MATERIAL FOR THIS EXERCISE Block Start
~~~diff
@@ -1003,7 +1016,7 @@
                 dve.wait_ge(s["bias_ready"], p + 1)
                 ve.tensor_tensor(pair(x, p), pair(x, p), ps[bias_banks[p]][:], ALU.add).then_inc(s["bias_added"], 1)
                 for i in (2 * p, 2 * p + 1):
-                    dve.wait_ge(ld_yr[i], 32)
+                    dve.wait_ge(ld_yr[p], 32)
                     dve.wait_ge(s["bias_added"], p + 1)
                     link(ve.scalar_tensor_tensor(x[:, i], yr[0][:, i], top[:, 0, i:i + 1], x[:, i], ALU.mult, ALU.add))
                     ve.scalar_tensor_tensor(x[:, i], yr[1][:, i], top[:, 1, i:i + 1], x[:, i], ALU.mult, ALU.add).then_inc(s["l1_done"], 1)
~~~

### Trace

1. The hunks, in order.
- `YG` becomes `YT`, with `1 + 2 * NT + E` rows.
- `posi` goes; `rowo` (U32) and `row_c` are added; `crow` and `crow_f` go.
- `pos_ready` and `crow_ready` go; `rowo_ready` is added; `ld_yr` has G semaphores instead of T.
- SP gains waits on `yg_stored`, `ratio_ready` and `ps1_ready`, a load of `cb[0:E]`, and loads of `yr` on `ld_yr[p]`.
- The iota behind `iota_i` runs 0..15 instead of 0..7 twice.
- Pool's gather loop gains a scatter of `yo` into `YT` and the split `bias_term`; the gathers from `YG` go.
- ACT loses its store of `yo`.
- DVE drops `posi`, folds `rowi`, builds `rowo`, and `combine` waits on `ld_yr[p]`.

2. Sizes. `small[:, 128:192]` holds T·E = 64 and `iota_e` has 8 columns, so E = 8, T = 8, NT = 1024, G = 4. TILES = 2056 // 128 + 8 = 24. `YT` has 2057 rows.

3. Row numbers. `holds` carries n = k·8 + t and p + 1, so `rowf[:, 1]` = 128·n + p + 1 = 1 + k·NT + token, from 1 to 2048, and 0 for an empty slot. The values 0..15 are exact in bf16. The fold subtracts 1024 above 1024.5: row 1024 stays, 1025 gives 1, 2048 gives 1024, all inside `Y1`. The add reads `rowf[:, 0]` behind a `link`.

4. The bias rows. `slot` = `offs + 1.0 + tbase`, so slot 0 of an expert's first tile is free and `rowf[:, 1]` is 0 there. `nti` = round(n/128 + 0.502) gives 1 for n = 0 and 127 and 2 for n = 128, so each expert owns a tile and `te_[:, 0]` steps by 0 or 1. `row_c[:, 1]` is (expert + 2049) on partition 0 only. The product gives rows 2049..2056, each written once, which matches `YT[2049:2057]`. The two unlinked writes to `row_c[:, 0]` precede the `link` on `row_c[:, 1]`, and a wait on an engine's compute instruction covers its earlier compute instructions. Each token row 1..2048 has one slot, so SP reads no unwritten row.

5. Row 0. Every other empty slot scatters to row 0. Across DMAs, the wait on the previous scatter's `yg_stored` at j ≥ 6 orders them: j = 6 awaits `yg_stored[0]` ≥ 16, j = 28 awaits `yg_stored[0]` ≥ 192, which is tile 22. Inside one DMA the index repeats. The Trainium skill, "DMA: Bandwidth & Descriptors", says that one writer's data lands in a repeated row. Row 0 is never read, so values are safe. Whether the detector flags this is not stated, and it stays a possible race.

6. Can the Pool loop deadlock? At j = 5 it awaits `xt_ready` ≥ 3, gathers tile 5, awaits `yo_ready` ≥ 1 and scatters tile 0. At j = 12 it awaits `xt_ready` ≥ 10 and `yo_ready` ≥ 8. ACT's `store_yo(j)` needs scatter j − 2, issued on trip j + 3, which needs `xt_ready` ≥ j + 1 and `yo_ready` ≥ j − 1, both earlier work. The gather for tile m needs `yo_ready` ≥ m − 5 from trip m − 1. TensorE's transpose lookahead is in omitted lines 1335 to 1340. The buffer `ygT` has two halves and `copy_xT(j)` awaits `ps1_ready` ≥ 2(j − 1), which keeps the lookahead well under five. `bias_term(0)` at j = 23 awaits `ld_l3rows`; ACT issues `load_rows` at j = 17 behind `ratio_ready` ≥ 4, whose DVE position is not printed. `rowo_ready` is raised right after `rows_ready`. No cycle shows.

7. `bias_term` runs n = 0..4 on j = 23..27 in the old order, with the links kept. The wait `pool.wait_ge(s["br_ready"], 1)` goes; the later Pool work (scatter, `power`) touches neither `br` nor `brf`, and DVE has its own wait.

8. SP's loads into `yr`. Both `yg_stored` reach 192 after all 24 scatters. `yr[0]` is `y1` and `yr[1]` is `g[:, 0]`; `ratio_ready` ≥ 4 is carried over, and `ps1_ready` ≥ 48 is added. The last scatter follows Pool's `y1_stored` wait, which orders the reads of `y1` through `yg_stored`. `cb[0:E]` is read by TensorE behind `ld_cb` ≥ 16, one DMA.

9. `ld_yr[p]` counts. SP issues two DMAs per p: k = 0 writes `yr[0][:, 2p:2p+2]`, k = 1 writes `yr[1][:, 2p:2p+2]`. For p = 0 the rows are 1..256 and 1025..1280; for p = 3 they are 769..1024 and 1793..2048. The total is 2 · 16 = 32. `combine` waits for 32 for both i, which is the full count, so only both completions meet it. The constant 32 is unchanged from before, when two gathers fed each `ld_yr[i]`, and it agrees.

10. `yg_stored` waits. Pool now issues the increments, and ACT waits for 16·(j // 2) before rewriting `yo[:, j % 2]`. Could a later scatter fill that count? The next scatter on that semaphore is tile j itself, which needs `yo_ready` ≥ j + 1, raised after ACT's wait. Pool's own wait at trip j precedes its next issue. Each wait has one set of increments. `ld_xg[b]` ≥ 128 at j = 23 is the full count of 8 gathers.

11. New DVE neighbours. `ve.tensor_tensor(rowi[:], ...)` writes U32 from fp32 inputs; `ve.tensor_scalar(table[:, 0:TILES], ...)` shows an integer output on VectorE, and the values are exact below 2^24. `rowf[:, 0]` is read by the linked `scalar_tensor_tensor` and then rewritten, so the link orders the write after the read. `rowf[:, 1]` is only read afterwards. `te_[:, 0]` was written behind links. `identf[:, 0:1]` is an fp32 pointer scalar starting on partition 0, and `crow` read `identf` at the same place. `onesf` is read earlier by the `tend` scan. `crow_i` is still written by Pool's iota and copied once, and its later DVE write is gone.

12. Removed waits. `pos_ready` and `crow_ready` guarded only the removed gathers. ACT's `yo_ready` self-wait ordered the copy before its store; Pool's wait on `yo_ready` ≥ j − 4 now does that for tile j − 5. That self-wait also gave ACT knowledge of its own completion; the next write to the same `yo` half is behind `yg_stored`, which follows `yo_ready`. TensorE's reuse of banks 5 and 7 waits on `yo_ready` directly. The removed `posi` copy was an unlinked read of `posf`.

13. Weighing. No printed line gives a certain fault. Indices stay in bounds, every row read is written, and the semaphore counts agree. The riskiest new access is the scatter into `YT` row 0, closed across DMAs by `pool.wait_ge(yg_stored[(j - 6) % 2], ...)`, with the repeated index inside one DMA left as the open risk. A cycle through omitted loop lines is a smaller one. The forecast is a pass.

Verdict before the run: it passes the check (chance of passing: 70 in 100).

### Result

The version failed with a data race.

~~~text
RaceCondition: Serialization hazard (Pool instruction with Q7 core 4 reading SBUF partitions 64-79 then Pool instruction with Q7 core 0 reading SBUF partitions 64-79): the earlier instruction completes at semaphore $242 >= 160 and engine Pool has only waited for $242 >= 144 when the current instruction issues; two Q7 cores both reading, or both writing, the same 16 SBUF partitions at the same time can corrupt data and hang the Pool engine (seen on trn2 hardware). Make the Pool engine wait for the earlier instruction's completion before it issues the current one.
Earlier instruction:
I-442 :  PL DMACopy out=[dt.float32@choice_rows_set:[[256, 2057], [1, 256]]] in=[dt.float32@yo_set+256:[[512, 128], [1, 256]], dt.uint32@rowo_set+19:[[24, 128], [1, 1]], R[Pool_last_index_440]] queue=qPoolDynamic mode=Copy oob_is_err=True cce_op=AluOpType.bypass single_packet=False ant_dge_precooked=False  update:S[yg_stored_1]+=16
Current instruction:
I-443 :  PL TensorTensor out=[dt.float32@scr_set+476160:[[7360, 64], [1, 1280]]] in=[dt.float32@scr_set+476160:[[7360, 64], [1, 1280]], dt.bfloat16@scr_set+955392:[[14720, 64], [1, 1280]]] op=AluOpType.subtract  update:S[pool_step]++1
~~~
MATERIAL FOR THIS EXERCISE Block End
WHAT TO DO =
Copy all the lines above that hold the string "runs".

SOLUTION FOR THIS TASK =
- The iota behind `iota_i` runs 0..15 instead of 0..7 twice.
7. `bias_term` runs n = 0..4 on j = 23..27 in the old order, with the links kept. The wait `pool.wait_ge(s["br_ready"], 1)` goes; the later Pool work (scatter, `power`) touches neither `br` nor `brf`, and DVE has its own wait.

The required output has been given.